> _Input data_:
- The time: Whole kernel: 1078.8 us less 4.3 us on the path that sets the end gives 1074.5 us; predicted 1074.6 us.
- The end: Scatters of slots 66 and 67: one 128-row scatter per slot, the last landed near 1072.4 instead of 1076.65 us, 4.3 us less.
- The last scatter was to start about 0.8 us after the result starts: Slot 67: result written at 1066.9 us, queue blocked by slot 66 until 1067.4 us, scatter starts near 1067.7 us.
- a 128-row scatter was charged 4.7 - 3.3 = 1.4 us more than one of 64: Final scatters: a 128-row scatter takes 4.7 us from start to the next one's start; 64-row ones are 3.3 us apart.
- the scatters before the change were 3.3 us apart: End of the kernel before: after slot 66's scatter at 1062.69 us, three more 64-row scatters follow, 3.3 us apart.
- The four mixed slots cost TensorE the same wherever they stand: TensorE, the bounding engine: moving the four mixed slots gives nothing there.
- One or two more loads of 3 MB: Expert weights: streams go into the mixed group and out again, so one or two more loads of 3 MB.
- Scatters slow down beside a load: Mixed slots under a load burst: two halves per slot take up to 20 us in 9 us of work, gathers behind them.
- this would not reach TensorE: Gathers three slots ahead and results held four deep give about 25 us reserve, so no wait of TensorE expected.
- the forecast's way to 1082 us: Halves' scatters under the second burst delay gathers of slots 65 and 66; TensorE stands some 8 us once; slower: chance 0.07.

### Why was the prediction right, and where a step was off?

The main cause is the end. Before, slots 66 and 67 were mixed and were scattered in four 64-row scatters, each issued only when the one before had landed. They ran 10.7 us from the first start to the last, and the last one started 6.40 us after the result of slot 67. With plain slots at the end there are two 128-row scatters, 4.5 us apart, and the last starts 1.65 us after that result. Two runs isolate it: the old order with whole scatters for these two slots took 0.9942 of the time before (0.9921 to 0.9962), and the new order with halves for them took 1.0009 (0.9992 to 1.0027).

> _What is needed_:
Your job is to give the data above again exactly, in full.

> _Result for this exercise_:
- The time: Whole kernel: 1078.8 us less 4.3 us on the path that sets the end gives 1074.5 us; predicted 1074.6 us.
- The end: Scatters of slots 66 and 67: one 128-row scatter per slot, the last landed near 1072.4 instead of 1076.65 us, 4.3 us less.
- The last scatter was to start about 0.8 us after the result starts: Slot 67: result written at 1066.9 us, queue blocked by slot 66 until 1067.4 us, scatter starts near 1067.7 us.
- a 128-row scatter was charged 4.7 - 3.3 = 1.4 us more than one of 64: Final scatters: a 128-row scatter takes 4.7 us from start to the next one's start; 64-row ones are 3.3 us apart.
- the scatters before the change were 3.3 us apart: End of the kernel before: after slot 66's scatter at 1062.69 us, three more 64-row scatters follow, 3.3 us apart.
- The four mixed slots cost TensorE the same wherever they stand: TensorE, the bounding engine: moving the four mixed slots gives nothing there.
- One or two more loads of 3 MB: Expert weights: streams go into the mixed group and out again, so one or two more loads of 3 MB.
- Scatters slow down beside a load: Mixed slots under a load burst: two halves per slot take up to 20 us in 9 us of work, gathers behind them.
- this would not reach TensorE: Gathers three slots ahead and results held four deep give about 25 us reserve, so no wait of TensorE expected.
- the forecast's way to 1082 us: Halves' scatters under the second burst delay gathers of slots 65 and 66; TensorE stands some 8 us once; slower: chance 0.07.

### Why was the prediction right, and where a step was off?

The main cause is the end. Before, slots 66 and 67 were mixed and were scattered in four 64-row scatters, each issued only when the one before had landed. They ran 10.7 us from the first start to the last, and the last one started 6.40 us after the result of slot 67. With plain slots at the end there are two 128-row scatters, 4.5 us apart, and the last starts 1.65 us after that result. Two runs isolate it: the old order with whole scatters for these two slots took 0.9942 of the time before (0.9921 to 0.9962), and the new order with halves for them took 1.0009 (0.9992 to 1.0027).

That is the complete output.